Tens of thousands of Palestiniansbegan returning to the northern Gaza Strip via the Netzarim corridor on 27 January after over a year of displacement and a genocidal Israeli war. 

Hundreds of thousands of Palestinians are expected to return for the first time since being displaced at the start of the war in October 2023 and in the months that followed. 

“The scenes of the return of the masses of our people to the areas from which they were forced to flee, despite their destroyed homes, confirm the greatness of our people and their steadfastness in their land, despite the depth of the pain and tragedy,” Hamas said in a statement. 

Member of the Hamas political bureau Ezzat al-Rishq said the return of Palestinians to their homes “shatters all the dreams and illusions of the occupation in displacing [the Palestinian] people.”

About the massive northward movement of Palestinians, said Itamar Ben-Gvir, leader of the far-right Otzma Yehudit Party, said, “This is not what ‘total victory’ looks like – this is what total surrender looks like,” adding, “we must return to war — and destroy!” 

Al Jazeera journalist Tamer Almisshal said of the day: “It’s a significant and historic moment for the Palestinians because it’s the first time since 1948 those who have been forced out of their homes and land managed to get back – despite the destruction and despite the genocide.”
After over a year of displacement, residents begin their return to the north of the strip.
After over a year of displacement, residents begin their return to the north of the strip. (MEE/Ahmed Aziz)

North Gaza needs at least 120,000 tents to accommodate returnees

An official from the Gaza Government Media Office told Al Jazeera that at least 120,000 tents are needed to shelter those displaced people who returned to destroyed homes.

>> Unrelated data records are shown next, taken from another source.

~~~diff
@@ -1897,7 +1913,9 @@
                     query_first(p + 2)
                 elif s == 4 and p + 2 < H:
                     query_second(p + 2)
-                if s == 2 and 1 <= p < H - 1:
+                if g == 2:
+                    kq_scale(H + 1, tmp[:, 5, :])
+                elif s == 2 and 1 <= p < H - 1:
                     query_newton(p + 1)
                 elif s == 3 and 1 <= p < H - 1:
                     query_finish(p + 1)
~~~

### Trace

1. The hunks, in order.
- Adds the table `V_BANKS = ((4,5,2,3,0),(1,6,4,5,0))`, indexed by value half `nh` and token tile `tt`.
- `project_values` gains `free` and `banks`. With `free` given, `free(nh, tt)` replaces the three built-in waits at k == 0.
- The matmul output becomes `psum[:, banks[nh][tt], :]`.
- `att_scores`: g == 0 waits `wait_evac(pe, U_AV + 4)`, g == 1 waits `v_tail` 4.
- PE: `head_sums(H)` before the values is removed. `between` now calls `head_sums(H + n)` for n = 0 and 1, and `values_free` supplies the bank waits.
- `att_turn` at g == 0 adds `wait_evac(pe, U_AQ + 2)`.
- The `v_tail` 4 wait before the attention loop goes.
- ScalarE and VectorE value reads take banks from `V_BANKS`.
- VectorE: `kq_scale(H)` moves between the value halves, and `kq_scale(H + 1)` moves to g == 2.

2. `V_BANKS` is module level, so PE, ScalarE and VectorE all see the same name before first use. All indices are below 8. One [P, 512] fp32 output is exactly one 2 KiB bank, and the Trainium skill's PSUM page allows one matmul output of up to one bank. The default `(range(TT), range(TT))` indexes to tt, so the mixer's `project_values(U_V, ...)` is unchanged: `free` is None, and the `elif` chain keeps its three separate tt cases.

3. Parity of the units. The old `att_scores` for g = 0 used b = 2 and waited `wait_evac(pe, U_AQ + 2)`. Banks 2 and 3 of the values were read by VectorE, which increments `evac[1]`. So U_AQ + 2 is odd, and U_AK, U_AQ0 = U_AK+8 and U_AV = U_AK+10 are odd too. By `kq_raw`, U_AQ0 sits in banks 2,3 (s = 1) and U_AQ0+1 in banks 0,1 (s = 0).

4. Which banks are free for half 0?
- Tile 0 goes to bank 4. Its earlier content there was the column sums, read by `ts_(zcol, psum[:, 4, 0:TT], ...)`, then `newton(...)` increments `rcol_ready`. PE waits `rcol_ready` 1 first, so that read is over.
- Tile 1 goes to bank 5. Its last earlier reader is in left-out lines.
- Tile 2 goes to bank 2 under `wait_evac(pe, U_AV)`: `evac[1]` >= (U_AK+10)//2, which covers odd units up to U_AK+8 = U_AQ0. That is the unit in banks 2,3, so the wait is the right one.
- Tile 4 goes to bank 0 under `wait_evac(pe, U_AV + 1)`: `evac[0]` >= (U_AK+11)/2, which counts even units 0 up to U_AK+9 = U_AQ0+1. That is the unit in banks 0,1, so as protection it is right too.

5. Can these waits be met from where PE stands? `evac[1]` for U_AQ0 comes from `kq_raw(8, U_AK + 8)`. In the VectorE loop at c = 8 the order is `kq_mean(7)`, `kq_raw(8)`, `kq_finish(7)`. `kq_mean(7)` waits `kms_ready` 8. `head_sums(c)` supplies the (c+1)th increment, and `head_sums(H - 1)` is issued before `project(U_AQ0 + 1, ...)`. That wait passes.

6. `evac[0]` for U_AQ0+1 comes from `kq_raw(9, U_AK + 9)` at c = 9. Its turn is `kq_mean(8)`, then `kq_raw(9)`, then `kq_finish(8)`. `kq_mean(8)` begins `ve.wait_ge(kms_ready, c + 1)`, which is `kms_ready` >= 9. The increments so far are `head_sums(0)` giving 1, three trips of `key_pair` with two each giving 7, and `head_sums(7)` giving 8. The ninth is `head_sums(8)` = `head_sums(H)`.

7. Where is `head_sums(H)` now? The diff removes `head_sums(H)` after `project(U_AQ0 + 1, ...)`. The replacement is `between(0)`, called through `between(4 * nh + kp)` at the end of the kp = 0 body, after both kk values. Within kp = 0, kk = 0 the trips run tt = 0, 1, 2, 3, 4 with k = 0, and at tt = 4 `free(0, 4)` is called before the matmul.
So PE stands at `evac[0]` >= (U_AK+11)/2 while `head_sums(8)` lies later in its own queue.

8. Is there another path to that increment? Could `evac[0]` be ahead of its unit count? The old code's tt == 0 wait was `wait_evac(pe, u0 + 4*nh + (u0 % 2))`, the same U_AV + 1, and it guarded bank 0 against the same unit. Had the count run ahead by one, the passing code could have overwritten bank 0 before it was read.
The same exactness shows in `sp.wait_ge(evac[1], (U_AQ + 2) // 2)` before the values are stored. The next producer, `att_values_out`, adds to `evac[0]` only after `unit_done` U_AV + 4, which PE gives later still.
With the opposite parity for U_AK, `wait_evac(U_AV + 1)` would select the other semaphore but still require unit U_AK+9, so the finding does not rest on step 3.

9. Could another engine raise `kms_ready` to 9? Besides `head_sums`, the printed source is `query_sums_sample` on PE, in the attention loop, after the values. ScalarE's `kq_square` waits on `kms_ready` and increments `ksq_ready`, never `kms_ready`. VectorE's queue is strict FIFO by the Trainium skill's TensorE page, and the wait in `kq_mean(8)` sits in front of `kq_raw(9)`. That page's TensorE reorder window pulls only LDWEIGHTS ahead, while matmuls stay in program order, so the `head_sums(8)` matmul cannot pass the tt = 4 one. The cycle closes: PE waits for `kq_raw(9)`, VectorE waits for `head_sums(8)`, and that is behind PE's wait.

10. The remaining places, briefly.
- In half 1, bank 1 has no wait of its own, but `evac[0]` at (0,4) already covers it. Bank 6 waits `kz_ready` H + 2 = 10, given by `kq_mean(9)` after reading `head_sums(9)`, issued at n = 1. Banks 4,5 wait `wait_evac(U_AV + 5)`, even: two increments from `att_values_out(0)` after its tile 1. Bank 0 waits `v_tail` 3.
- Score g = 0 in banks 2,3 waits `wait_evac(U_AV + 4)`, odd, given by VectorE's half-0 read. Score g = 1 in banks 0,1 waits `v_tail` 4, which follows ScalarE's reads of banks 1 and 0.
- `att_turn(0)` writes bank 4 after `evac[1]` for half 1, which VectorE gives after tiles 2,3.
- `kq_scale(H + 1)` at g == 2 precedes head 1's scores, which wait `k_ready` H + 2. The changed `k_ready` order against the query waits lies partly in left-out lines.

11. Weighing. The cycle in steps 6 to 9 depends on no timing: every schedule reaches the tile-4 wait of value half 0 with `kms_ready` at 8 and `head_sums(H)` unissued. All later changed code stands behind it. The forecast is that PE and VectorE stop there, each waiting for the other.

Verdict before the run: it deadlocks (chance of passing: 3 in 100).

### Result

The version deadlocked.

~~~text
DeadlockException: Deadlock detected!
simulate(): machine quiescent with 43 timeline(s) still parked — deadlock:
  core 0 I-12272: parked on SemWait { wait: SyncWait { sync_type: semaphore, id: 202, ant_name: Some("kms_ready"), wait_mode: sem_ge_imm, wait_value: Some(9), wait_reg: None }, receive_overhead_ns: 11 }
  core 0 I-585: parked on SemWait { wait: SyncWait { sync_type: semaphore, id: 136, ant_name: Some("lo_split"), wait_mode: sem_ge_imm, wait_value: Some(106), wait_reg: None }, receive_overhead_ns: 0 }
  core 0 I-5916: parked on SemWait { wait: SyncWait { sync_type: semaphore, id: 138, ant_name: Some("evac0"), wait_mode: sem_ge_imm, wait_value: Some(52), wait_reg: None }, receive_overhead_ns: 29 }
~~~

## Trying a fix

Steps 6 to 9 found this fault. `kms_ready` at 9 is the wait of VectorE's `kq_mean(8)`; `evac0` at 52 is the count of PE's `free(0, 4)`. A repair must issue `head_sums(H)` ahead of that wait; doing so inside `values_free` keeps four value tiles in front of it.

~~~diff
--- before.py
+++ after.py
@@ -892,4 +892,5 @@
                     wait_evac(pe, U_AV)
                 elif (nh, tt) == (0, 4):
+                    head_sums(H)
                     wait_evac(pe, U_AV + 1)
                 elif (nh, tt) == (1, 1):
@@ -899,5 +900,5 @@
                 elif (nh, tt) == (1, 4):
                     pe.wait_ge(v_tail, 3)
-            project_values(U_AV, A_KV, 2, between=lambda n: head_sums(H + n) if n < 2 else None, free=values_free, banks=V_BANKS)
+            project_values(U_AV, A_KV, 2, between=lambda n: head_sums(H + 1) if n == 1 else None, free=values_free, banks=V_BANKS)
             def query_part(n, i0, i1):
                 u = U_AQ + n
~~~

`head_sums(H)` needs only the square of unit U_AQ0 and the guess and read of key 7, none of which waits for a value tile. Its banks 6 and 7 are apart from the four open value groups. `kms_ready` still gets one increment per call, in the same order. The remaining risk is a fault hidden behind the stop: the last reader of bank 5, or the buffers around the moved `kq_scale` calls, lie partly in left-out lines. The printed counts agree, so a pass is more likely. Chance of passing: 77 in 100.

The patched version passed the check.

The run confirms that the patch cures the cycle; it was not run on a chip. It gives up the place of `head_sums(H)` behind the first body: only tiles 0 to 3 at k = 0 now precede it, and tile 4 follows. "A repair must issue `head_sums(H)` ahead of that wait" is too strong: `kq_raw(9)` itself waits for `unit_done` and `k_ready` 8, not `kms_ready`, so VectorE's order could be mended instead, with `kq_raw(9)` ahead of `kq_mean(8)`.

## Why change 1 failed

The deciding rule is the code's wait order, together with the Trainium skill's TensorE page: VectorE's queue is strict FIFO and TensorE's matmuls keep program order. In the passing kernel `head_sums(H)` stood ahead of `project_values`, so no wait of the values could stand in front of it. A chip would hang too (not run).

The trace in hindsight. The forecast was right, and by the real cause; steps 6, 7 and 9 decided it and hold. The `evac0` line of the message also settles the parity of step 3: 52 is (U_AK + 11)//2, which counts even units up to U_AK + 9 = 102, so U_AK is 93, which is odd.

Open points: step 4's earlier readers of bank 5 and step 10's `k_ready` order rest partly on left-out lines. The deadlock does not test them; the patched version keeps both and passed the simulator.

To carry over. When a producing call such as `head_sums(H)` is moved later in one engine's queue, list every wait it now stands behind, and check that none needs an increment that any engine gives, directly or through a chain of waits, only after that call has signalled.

Officials have set up 33 camps to accommodate the displaced, prepared about 50 shelters, and dug wells.

More than 350 UNICEF aid trucks have entered the Gaza Strip

UNICEF has accelerated the distribution of supplies and services to children in the Gaza Strip, with more than 350 trucks entering in the first week of the long-awaited ceasefire.

The trucks, filled with water, hygiene kits, malnutrition treatments, warm clothes, tarpaulins and other critical humanitarian aid, have been entering from crossing points at both the north and south of the Gaza Strip and being distributed with partners to families in need.

Humanitarian aid trucks, crossing from Egypt to Rafah Border Crossing, wait on the border, January 19, 2025 in Egypt.
Humanitarian aid trucks, crossing from Egypt to Rafah Border Crossing, wait on the border, January 19, 2025 in Egypt. (Mohamed Elshahed – Anadolu Agency)

West Bank: Israel continues offensive in Jenin for 7th day

The Israeli army on Monday continued its offensive in the West Bank city of Jenin and its refugee camp for the seventh day.

Witnesses said the Israeli army was still cordoning off the refugee camp from all directions, and clashes between Israeli forces and Palestinian fighters along with sounds of explosions were reported. The Israeli army also continued to demolish homes in the camp, sources said.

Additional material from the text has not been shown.